Dalam perspektif penataan ruang, fenomena "mudik-Lebaran" mengkonfirmasi
masih terjadinya ketergantungan yang besar pada beberapa aglomerasi kota-kota
utama Indonesia, khususnya Jakarta, Bandung, dan Surabaya.
Dengan kata lain, fenomena "mudik-Lebaran" merupakan salah
satu cermin belum-berhasil pemerintah dalam men-sejahtera-kan masyarakat desa
dan membangun kawasan perdesaan secara lebih berimbang dengan kawasan
perkotaan.
Kota-kota, dengan segala daya tariknya (khususnya kesempatan
kerja, ketersediaan infrastruktur dan kelengkapan fasilitas sosial-ekonominya)
tetap menjadi magnet utama bagi masyarakat desa dalam upaya meningkatkan
kesejahteraan dan mengangkat harkat dirinya, melepaskan diri dari berbagai
keterbelakangan dan ketertinggalan.
Barangkali, apabila tidak terjadi ketimpangan antara kawasan
perkotaan dan perdesaan yang tinggi, fenomena "mudik Lebaran" tidak akan menjadi isu yang demikian besar menyedot
perhatian masyarakat.
Proporsi penduduk perkotaan tahun 2005 di kawasan Jawa
bagian Barat pun tercatat lebih tinggi (DKI Jakarta 100%, Jawa Barat 50%, dan
Banten 52%) dibandingkan dengan di Jawa bagian Tengah dan Timur (Jawa Timur 41%, Jawa Tengah
40%, dan Yogyakarta 58%). Artinya, konsentrasi kegiatan sosial-ekonomi
dan penumpukan penduduk cenderung ke bagian Barat Pulau Jawa. Sehingga logis
saja apabila arus mudik berasal dari kawasan Jawa bagian Barat menuju sebagian
besar ke arah Tengah dan Timur
dan selebihnya ke Pulau Sumatera.
Apabila kota-kota tetap dipandang sebagai satu-satunya
tempat untuk menjadi sejahtera sesuai dengan tuntutan peradaban modern,
sementara desa-desa tetap dipandang sebagai tempat yang tidak memiliki harapan
dan terus menjadi simbol kemiskinan dan ketertinggalan, maka proses migrasi desa
ke kota akan terus
berlangsung.
Kota-kota
akan tetap menjadi tumpuan harapan bagi generasi berikutnya untuk merajut mimpi
dan melanjutkan kisah sukses para pendahulunya.
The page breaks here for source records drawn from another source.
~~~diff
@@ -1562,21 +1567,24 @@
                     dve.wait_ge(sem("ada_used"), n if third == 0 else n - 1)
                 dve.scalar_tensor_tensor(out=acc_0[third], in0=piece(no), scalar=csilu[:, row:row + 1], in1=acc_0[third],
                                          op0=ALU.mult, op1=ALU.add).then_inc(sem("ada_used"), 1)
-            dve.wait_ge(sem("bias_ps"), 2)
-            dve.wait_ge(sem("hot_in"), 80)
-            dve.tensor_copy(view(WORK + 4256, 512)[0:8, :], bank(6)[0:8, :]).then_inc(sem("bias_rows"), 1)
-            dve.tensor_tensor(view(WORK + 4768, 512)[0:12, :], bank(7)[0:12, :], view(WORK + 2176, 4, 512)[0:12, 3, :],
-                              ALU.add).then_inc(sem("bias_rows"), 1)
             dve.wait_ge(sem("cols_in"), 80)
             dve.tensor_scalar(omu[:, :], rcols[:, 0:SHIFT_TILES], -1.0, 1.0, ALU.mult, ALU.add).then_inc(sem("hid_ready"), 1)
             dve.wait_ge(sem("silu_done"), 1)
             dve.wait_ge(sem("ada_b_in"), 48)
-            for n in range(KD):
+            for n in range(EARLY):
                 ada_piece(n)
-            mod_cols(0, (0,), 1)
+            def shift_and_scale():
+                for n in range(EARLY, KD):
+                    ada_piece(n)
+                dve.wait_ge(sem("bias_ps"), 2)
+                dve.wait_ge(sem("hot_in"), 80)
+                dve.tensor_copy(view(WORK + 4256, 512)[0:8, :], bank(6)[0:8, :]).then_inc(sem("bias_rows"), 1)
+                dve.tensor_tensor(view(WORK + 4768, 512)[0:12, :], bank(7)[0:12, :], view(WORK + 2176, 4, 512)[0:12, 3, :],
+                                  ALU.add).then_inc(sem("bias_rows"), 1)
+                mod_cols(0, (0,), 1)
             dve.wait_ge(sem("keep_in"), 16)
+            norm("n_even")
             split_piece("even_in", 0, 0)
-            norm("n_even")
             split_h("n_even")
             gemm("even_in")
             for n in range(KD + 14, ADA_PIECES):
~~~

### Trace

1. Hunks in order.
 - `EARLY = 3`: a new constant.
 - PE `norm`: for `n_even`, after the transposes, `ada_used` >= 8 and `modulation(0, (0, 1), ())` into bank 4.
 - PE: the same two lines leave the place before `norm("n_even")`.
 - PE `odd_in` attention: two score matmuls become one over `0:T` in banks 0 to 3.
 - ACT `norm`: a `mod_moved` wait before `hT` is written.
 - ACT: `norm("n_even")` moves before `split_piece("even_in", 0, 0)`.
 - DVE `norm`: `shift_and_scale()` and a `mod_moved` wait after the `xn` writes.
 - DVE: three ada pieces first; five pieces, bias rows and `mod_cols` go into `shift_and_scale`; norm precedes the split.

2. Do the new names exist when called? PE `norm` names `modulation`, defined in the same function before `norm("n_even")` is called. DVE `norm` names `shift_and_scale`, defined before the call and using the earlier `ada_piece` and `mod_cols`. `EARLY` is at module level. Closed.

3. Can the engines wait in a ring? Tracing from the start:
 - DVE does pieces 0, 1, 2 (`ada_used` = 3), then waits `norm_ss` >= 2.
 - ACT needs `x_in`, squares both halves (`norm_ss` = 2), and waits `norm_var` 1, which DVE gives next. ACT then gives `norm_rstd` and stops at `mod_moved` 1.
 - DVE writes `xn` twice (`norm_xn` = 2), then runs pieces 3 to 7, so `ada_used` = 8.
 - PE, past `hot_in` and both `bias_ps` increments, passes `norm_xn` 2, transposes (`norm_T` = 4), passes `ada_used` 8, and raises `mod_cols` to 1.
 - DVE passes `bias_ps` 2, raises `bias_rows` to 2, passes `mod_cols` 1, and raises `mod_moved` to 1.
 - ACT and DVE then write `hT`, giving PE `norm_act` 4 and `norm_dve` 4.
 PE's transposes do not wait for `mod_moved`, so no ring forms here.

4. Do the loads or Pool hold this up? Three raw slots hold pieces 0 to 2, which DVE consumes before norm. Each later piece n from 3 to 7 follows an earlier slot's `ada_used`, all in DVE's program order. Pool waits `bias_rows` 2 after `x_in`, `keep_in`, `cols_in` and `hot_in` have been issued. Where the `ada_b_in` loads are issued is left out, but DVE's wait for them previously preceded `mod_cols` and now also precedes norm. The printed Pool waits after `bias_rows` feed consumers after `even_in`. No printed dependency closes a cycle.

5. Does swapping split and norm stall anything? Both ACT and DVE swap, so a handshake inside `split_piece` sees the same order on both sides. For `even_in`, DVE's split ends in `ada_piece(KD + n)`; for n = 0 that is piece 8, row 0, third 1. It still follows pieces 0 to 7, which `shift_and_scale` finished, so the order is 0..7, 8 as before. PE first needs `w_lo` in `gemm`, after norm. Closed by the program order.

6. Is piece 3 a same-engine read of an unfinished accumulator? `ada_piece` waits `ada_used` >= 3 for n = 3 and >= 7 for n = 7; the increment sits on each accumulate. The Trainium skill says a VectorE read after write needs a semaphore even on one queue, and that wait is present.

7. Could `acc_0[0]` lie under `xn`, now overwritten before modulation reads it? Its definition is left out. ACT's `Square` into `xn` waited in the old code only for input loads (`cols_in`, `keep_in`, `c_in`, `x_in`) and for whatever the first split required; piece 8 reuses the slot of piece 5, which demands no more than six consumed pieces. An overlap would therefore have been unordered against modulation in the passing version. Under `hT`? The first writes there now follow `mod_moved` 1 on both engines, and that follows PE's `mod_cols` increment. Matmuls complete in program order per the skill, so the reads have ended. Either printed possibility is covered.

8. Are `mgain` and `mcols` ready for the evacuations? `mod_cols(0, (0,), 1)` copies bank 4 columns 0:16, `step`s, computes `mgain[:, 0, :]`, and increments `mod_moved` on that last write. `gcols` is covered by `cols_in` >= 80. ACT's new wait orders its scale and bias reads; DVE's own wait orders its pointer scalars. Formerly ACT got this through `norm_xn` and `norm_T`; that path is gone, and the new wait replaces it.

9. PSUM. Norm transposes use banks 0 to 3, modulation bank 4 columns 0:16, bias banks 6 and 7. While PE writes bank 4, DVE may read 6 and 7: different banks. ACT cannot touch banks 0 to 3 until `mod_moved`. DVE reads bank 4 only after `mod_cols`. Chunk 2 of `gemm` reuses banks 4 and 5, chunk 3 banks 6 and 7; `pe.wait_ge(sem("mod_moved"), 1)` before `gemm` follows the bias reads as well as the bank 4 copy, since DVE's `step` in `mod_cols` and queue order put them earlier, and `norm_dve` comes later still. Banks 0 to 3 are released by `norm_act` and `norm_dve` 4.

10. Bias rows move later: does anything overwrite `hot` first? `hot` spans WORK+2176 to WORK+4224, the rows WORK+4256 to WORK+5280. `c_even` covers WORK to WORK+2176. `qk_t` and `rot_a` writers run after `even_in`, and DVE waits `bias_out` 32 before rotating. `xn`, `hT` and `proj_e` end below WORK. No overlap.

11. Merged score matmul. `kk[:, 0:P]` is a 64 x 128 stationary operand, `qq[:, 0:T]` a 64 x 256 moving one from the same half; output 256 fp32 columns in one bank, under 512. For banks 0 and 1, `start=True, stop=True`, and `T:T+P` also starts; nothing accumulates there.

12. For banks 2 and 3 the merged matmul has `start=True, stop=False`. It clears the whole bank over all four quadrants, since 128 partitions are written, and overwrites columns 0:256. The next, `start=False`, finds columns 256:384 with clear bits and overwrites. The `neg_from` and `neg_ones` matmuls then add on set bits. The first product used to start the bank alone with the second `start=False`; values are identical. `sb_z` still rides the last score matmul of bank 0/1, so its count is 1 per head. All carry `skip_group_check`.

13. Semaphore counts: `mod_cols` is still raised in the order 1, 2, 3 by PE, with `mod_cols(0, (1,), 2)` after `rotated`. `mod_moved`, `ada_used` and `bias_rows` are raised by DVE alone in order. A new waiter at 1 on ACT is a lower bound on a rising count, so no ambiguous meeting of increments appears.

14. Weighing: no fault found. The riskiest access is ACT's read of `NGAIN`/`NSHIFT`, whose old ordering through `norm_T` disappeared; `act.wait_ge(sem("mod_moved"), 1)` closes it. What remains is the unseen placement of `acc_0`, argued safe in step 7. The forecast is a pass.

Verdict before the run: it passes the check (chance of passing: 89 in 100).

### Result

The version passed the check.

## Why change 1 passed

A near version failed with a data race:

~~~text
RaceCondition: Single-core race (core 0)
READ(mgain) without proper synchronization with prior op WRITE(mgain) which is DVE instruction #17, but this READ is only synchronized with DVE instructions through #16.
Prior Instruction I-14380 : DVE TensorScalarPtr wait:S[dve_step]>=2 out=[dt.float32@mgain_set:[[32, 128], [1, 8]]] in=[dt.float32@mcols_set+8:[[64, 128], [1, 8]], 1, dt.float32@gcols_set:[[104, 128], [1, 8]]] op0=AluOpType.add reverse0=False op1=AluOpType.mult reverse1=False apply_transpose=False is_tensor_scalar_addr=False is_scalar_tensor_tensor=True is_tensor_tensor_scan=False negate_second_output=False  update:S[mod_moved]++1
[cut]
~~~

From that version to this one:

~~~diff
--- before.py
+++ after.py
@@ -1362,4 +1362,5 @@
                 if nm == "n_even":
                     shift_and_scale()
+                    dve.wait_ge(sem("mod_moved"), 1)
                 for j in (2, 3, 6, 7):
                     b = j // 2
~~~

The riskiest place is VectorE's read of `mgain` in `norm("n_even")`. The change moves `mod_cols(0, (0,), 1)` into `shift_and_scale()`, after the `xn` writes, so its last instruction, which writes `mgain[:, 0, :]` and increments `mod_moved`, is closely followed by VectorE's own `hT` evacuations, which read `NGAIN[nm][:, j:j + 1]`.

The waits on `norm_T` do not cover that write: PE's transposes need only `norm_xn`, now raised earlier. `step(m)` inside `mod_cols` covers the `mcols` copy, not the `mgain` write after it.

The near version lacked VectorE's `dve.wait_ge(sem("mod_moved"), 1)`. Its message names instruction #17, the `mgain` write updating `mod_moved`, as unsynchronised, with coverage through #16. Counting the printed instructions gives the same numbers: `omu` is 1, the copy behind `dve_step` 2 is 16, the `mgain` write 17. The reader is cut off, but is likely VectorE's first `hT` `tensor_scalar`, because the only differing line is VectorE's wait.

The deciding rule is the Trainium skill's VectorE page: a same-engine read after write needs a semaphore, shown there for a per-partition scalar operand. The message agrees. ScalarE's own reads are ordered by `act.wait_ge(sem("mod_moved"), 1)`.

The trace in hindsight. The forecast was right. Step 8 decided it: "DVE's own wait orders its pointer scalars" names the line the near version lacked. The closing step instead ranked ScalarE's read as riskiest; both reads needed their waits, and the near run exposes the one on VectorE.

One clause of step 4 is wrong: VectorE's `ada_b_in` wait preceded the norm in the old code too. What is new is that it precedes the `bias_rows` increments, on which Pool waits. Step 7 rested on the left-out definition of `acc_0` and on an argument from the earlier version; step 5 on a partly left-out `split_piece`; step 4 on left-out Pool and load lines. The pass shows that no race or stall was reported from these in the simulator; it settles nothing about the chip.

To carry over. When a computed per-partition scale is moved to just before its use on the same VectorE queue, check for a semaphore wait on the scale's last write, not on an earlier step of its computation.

Ketimpangan antara kawasan perkotaan dan perdesaan di negara
berkembang, termasuk Indonesia, telah disinyalir 30 tahun yang silam oleh
Todaro (1978). Ketimpangan tersebut dicirikan oleh:
- perbedaan yang mencolok antara pendapatan orang kota dan orang desa;
- di kota sendiri terdapat kehidupan segelintir orang kaya di tengah-tengah orang miskin; dan
- di desa terdapat segelintir manusia yang relatif lebih modern berada di tengah lingkungan masyarakat tradisional yang luas. Kelompok kecil ini sangat progresif, lincah, kaya dan berada di tengah massa yang miskin (lihat Hafsah, 2006).
Sulit dibayangkan apabila pada tahun 2025 mendatang, dengan
proporsi penduduk perkotaan Indonesia mencapai sekurangnya 65%, bagaimana
pemerintah dapat melayani dengan optimal kebutuhan masyarakat dalam menjalani
prosesi tahunan bernama "mudik Lebaran"? Dengan kata lain, mungkinkah mudik-Lebaran menjadi
sebuahritual tahunan yang lebih manusiawi, cepat dan nyaman, layaknya
sebuah perjalanan wisata yang dapat dinikmati masyarakat?
Keseimbangan pembangunan yang diikuti dengan pemerataan
kesempatan dan kesejahteraan antara kawasan perkotaan dan perdesaan perlu
menjadi perhatian bersama. Kita perlu meyakini bahwa penyelesaian sebagian
masalah perkotaan berada di kawasan perdesaan, salah satunya dengan pendekatan
kawasan agropolitan yang awal mulanya digagas oleh John Friedmann dan Mike
Douglass. Pendekatan agropolitan atau “kota
di ladang” tersebut, secara juridis, telah
memiliki landasan yang kuat, sebagaimana telah diatur dalam Pasal 48 dan 51
pada UU No.26/2007 tentang Penataan Ruang.